Other examples of productivity analysis in non‐manufacturing can be found in Chapter 9, by Ellerman and Stoker, that looks at the sources of productivity growth in the US coal industry, and Chapter 10, that analyses the performance of five service sectors. In the latter, Baily and Zitzewitz summarise the main findings of the analysis of productivity performance of retail banking, telecom, retailing, public transportation and airlines, carried on by the McKinsey Global Institute. The study, that looks at various countries with very different institutional structures and economic development (the USA and Brazil are in the sample), addresses several issues such as the complexity of output and productivity measurement in the service sector. The authors also note that the development of these industries has been possible thanks to the adoption of ICT capital. However, a methodology that correctly accounts for the impact of this new capital is still missing and, consequently, the improvements in the service sector are not fully captured by the productivity statistics.

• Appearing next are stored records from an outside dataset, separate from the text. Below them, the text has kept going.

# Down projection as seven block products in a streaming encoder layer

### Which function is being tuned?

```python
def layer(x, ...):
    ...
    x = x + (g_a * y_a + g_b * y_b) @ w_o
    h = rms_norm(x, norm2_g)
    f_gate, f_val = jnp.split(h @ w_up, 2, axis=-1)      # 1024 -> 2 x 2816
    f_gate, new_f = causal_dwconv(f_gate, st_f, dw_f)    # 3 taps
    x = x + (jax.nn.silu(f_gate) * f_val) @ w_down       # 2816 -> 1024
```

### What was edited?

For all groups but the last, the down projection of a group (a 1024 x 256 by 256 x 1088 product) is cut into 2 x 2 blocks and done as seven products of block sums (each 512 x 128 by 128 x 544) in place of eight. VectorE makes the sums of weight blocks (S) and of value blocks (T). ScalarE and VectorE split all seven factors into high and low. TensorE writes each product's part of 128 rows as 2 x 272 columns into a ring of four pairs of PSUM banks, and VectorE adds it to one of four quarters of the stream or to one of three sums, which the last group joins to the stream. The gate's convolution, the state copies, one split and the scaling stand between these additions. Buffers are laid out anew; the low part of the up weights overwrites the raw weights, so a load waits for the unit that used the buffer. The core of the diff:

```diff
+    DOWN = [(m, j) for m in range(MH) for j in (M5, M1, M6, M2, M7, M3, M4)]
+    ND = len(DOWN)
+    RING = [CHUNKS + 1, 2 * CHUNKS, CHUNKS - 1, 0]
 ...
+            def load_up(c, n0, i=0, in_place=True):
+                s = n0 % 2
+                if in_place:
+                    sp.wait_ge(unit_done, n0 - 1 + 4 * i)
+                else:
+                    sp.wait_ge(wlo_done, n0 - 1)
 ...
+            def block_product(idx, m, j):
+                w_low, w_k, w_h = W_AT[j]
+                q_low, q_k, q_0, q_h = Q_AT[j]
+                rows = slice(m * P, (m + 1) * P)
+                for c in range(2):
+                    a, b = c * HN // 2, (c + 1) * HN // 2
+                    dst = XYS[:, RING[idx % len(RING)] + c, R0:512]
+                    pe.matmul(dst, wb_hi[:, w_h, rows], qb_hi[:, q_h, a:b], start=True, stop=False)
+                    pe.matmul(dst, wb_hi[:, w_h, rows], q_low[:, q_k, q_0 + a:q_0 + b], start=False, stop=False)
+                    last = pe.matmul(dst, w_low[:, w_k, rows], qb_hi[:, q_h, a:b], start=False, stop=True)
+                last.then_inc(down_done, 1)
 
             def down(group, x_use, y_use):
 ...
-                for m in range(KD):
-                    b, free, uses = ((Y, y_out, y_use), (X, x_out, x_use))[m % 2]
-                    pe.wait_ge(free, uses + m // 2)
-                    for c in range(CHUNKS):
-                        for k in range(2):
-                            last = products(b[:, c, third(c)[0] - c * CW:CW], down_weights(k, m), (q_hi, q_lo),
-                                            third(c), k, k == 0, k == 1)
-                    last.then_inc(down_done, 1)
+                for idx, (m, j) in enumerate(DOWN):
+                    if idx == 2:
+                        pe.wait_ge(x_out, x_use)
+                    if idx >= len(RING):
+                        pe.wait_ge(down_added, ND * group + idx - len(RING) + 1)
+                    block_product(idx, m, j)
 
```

As mentioned above, an important development in productivity analysis has been the availability of micro‐level data. However, the range of countries for which such data is available is quite limited. At the same time, some variables, such as human capital, are only available at the aggregate level. Hence, international productivity comparisons have to rely on macro data. In Chapter 11 by Islam, different approaches to TFP measurement are applied to developed and emerging economies, in order to focus on issues such as convergence. Chapter 12 by Jorgenson and Yip, show how the inclusion of endogenous investments in education greatly increases the explanatory power of the economic growth theory. As well as presenting the major results from the application of this approach to OECD countries, the authors provide a useful review and a set of references for anyone wishing to study the issues of capital and labour heterogeneity in more depth.

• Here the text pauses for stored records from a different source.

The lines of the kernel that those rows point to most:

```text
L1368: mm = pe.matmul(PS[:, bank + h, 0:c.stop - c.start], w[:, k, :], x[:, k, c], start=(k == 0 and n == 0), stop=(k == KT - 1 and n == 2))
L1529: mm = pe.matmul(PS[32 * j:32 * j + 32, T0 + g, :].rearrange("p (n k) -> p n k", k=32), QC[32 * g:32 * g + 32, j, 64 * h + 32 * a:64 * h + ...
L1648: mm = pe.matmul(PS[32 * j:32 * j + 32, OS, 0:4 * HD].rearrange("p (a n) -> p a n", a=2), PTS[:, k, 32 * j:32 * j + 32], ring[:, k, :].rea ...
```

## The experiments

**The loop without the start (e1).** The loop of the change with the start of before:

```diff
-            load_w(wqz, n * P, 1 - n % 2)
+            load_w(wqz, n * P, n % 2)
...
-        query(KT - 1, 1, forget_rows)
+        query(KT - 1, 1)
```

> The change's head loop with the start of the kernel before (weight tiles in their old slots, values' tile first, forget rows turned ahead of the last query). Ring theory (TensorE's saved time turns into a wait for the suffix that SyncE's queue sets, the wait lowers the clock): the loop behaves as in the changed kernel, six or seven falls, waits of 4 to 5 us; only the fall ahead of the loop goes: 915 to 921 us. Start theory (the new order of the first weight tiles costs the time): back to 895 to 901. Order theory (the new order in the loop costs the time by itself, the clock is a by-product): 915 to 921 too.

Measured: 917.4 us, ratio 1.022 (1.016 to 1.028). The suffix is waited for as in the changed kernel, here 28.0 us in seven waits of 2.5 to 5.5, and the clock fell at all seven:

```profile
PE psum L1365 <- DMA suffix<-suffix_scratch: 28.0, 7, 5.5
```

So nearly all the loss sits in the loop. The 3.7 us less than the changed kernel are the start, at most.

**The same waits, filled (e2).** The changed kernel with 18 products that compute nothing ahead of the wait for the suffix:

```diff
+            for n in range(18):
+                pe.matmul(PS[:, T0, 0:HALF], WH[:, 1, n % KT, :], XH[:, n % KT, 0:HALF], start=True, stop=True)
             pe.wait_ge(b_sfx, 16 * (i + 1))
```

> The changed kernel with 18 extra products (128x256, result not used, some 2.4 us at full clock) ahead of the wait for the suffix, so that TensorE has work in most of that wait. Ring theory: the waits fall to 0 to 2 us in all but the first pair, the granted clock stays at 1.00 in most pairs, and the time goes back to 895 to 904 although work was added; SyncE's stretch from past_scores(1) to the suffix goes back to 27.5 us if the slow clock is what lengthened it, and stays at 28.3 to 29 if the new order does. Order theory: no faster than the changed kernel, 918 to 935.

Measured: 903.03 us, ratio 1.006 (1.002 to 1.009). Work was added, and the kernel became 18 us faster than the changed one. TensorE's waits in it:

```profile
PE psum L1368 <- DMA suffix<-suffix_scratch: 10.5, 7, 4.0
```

In Chapter 13, Ball, Fare, Grosskopf and Nehring pursue two objectives: first, they present an alternative methodological tool to TFP calculations, i.e. they base their analysis on the use of Malmquist index of productivity; second, they account for the effect of undesirable outputs, such as the effects of the agricultural use of chemical pesticides and fertilizers on groundwater and surface water quality. In doing so, the authors introduce another new issue in the productivity debate, the importance of the environment. This theme is further developed in the following chapter by Gallop and Swinand, where environmental factors are included in a modified TFP measure, defined as total resource productivity (TRP). The authors show anothers new application of the standard growth accounting framework, that is its extension to the analysis of environmental issues.

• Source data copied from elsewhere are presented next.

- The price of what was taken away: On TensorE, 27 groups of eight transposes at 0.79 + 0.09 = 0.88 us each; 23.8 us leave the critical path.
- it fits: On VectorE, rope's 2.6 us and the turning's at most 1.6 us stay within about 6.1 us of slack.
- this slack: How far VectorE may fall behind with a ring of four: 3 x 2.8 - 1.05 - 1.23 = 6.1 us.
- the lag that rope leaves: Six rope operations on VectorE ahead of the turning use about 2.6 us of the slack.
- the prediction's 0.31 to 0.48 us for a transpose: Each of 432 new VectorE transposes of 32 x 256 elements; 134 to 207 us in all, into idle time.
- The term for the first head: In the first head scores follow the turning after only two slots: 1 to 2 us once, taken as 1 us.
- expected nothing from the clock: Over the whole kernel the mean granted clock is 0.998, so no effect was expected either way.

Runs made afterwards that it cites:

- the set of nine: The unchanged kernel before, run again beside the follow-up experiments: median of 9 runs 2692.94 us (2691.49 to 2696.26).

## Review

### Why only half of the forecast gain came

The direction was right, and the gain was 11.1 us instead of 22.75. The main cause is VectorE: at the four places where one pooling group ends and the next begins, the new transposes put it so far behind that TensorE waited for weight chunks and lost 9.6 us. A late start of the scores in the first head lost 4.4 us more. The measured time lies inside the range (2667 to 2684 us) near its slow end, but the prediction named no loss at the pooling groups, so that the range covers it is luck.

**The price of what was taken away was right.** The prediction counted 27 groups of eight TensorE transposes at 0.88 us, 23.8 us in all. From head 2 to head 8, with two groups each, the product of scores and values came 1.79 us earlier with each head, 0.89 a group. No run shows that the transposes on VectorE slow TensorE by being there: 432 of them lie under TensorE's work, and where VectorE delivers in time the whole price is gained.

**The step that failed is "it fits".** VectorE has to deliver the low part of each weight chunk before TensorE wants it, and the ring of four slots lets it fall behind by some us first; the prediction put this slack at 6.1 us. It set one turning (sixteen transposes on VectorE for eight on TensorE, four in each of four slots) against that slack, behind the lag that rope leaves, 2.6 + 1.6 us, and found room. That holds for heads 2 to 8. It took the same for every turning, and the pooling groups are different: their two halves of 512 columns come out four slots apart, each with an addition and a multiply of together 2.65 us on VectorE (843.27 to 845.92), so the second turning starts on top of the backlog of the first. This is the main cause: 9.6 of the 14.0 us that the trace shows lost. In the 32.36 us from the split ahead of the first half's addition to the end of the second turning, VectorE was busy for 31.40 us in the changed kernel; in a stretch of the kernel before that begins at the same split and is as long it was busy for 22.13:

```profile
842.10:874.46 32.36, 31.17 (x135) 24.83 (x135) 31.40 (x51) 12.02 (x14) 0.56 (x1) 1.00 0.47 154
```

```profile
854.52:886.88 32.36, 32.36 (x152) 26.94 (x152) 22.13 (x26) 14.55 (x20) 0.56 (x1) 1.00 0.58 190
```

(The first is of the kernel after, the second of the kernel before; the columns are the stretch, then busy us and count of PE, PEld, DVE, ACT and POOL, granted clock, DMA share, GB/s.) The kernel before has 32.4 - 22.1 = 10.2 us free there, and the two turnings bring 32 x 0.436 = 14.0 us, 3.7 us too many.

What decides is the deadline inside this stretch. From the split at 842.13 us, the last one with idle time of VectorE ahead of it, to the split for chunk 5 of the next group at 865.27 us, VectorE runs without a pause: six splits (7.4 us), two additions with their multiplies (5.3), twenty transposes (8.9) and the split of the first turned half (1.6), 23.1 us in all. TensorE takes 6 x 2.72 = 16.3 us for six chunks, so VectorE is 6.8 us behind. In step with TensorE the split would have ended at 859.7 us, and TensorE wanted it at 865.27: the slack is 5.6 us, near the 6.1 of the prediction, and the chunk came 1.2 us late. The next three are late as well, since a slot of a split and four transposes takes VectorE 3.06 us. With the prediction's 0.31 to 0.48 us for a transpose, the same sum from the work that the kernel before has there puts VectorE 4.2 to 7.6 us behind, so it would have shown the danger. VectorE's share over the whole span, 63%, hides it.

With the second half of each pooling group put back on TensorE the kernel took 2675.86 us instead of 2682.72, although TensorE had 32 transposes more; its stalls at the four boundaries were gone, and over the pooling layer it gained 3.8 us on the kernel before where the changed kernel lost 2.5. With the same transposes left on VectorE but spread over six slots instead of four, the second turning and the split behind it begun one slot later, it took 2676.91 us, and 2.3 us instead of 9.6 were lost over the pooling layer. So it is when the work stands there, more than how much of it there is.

The paper by Griliches concludes the volume. In one of the author’s last contributions to economics he reminds the reader of the work that still needs to be done in order to refine the analysis. The main direction of the improvement is towards a better treatments of intangible assets, such as R&D and human capital. Despite the fact that the importance of R&D capital on productivity is emphasised in several papers, a specific contribution on this topic does not appear in the volume. Given the extensive literature on the topic, a summary of the main results would have added to the completeness of the book. Nevertheless, the volume provides a rich contribution to the understanding of productivity analysis and provides several routes for future research.